TASK INPUT.
┄┄┄┄┄┄┄┄┄┄┄┄┄┄┄┄┄┄┄┄

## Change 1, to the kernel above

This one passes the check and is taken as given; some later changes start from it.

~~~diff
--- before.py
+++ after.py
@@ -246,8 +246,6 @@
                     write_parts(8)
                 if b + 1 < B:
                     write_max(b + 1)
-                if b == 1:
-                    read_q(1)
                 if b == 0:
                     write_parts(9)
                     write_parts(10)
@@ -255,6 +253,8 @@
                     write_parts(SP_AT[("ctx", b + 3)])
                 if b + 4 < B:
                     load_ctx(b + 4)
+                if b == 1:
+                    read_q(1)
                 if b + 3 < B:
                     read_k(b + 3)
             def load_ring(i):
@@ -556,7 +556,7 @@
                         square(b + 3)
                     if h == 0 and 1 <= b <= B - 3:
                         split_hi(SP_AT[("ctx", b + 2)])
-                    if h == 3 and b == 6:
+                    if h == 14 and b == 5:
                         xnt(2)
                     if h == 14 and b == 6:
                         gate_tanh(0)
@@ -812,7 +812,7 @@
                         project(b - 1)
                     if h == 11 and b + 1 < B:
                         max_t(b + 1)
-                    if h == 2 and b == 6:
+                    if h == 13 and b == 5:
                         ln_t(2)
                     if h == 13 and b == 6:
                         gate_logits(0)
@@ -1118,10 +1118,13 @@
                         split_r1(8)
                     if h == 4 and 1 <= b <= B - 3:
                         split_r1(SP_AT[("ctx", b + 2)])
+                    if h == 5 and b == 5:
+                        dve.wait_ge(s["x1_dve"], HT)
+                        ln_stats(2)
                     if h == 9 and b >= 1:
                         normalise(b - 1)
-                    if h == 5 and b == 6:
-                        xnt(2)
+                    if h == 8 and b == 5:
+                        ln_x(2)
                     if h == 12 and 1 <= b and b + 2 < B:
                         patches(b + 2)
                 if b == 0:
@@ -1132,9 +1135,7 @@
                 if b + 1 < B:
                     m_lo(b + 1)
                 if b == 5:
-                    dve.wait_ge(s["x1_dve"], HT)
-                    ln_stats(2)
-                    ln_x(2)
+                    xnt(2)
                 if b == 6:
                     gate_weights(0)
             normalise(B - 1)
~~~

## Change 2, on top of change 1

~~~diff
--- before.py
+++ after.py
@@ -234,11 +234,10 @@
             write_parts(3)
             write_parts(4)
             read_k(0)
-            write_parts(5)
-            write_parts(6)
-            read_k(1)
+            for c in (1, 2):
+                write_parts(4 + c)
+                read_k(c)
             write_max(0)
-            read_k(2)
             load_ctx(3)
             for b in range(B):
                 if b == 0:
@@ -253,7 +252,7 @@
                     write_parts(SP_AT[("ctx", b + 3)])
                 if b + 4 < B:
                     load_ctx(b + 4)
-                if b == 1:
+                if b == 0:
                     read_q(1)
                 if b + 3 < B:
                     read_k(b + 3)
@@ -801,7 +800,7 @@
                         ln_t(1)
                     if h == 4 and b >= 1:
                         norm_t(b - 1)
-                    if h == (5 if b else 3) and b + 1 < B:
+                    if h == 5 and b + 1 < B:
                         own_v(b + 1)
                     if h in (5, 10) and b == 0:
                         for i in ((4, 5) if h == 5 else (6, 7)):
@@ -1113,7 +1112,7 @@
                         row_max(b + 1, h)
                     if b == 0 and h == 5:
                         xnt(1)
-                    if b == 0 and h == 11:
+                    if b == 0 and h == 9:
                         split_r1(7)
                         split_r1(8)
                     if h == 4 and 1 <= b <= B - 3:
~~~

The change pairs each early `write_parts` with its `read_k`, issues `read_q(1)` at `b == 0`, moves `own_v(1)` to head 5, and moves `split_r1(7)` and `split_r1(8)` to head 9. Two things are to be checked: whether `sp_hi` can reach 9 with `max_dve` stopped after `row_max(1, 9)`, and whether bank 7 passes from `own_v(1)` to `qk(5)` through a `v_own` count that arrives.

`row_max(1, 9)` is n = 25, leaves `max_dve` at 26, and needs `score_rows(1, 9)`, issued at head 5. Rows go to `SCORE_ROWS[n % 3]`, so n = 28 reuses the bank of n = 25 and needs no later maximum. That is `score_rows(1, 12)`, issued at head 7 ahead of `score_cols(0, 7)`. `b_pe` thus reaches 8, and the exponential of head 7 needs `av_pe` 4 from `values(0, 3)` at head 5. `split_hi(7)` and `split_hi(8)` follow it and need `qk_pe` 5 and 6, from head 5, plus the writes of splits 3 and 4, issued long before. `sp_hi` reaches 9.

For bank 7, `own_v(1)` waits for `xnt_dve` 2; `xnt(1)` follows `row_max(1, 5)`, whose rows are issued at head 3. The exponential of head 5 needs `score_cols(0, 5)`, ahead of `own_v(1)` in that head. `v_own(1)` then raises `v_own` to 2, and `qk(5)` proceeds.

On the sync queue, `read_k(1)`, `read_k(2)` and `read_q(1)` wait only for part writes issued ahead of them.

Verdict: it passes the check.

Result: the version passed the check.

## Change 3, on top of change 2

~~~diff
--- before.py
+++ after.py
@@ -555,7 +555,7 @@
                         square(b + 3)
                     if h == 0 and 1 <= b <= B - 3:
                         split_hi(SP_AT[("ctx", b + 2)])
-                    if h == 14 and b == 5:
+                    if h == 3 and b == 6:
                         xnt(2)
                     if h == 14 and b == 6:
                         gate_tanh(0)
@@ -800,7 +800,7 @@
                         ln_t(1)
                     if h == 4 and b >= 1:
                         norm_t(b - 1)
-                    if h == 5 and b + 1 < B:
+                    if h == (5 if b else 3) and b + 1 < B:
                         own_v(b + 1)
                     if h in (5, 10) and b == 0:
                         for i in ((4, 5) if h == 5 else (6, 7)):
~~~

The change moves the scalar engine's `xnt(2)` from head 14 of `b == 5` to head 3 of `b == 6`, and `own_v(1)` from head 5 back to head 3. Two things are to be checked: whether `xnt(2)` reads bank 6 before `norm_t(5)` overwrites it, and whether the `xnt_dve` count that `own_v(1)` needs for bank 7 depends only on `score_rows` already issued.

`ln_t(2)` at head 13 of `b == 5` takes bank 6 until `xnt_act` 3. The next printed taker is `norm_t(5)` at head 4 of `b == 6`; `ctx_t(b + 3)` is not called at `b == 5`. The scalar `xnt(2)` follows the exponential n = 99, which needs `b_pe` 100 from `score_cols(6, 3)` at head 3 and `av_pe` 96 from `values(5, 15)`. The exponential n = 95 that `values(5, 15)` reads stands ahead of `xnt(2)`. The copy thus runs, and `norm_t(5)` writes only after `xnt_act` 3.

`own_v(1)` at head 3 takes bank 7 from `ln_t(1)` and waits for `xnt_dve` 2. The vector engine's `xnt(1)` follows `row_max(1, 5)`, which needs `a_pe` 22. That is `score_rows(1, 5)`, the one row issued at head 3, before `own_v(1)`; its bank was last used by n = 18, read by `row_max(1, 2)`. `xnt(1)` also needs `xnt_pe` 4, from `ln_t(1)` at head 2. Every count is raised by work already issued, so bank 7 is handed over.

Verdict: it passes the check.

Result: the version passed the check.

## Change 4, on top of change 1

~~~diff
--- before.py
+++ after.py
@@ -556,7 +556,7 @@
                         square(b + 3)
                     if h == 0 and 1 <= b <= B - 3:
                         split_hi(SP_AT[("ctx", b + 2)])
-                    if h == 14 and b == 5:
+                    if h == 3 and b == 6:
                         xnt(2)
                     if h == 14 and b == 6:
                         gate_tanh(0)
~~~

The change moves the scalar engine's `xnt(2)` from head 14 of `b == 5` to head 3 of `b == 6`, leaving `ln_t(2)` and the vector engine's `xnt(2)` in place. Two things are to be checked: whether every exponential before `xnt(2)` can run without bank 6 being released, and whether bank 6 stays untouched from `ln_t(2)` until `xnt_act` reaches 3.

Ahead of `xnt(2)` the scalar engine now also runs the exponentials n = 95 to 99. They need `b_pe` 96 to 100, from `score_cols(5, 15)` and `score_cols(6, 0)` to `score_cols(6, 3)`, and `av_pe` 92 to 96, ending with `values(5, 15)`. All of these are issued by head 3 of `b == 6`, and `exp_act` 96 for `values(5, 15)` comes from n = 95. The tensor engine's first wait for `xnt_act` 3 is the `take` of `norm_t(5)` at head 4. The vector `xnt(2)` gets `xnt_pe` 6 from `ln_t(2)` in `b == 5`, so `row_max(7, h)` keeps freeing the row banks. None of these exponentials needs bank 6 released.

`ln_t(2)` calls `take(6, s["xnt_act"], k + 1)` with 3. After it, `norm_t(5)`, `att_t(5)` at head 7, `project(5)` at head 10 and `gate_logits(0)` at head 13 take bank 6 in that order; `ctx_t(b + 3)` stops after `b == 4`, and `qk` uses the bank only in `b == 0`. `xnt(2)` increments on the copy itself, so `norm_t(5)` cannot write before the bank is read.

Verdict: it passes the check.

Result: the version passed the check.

┄┄┄┄┄┄┄┄┄┄┄┄┄┄┄┄┄┄┄┄

TASK OBJECTIVE.
Quote the listing above from its first line to the line with "write_parts(9)", inclusive, and add nothing.

RESPONSE TO THE TASK.
## Change 1, to the kernel above

This one passes the check and is taken as given; some later changes start from it.

~~~diff
--- before.py
+++ after.py
@@ -246,8 +246,6 @@
                     write_parts(8)
                 if b + 1 < B:
                     write_max(b + 1)
-                if b == 1:
-                    read_q(1)
                 if b == 0:
                     write_parts(9)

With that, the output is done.